(Stored items from a collection)
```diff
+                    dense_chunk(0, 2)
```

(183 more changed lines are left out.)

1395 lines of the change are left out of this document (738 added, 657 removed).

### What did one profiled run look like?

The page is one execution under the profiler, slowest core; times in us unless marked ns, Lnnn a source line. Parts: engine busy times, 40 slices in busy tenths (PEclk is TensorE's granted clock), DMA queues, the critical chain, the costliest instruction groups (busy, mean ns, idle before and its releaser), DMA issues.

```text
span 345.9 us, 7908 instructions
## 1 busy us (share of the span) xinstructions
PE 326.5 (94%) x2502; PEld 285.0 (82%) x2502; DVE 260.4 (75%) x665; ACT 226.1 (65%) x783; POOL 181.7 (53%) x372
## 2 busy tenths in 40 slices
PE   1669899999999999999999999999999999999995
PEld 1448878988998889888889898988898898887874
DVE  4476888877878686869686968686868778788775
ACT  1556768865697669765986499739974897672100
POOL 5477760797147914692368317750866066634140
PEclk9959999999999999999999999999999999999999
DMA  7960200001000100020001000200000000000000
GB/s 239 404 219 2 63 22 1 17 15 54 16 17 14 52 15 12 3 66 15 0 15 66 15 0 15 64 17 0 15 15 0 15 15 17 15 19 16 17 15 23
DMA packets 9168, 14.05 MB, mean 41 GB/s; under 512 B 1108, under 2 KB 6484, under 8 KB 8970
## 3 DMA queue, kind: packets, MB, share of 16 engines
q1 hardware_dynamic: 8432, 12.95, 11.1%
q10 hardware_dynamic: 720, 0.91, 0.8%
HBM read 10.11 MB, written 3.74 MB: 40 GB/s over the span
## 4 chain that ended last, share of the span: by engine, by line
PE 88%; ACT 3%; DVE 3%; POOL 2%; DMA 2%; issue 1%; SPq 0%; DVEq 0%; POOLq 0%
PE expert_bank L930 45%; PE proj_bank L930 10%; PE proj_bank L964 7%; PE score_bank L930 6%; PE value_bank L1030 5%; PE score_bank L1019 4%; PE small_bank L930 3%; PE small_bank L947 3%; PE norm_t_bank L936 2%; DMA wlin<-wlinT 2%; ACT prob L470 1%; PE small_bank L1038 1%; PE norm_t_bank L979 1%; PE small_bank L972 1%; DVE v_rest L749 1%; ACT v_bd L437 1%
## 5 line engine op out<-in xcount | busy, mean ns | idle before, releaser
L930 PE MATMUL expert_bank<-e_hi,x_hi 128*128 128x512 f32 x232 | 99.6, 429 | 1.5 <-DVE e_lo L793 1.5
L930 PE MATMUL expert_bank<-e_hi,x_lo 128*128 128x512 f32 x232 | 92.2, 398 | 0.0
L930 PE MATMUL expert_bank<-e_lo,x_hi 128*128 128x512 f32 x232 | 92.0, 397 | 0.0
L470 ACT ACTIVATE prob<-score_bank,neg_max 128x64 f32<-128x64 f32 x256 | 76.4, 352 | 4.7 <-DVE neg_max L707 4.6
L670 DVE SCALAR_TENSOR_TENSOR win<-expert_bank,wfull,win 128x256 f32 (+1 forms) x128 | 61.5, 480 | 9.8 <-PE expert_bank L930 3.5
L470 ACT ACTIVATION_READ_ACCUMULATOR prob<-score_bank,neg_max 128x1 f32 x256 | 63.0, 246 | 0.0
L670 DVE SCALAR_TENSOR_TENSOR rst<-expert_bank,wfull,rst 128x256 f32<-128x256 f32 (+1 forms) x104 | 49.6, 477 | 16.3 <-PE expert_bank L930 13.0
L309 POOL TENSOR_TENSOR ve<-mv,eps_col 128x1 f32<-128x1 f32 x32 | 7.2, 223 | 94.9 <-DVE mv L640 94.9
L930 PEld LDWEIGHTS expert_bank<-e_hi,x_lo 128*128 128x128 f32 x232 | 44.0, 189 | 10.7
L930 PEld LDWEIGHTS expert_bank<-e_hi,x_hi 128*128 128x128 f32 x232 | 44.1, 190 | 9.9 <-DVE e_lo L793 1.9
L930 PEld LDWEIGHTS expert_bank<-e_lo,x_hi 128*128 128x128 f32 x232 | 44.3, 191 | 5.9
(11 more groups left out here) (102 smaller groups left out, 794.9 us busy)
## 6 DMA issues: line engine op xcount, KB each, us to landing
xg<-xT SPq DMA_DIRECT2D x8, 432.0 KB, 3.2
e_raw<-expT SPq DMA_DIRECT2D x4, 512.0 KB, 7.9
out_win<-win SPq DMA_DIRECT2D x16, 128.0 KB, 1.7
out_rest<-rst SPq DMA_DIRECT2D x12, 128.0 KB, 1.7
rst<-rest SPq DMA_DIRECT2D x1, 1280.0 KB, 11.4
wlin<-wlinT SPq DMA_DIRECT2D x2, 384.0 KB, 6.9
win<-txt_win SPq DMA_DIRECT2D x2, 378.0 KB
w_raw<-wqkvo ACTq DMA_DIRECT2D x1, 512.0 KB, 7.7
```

## WHAT TO WORK ON
Return each line in the records that holds the string "more".

## RESULT OF THE TASK
(183 more changed lines are left out.)
(11 more groups left out here) (102 smaller groups left out, 794.9 us busy)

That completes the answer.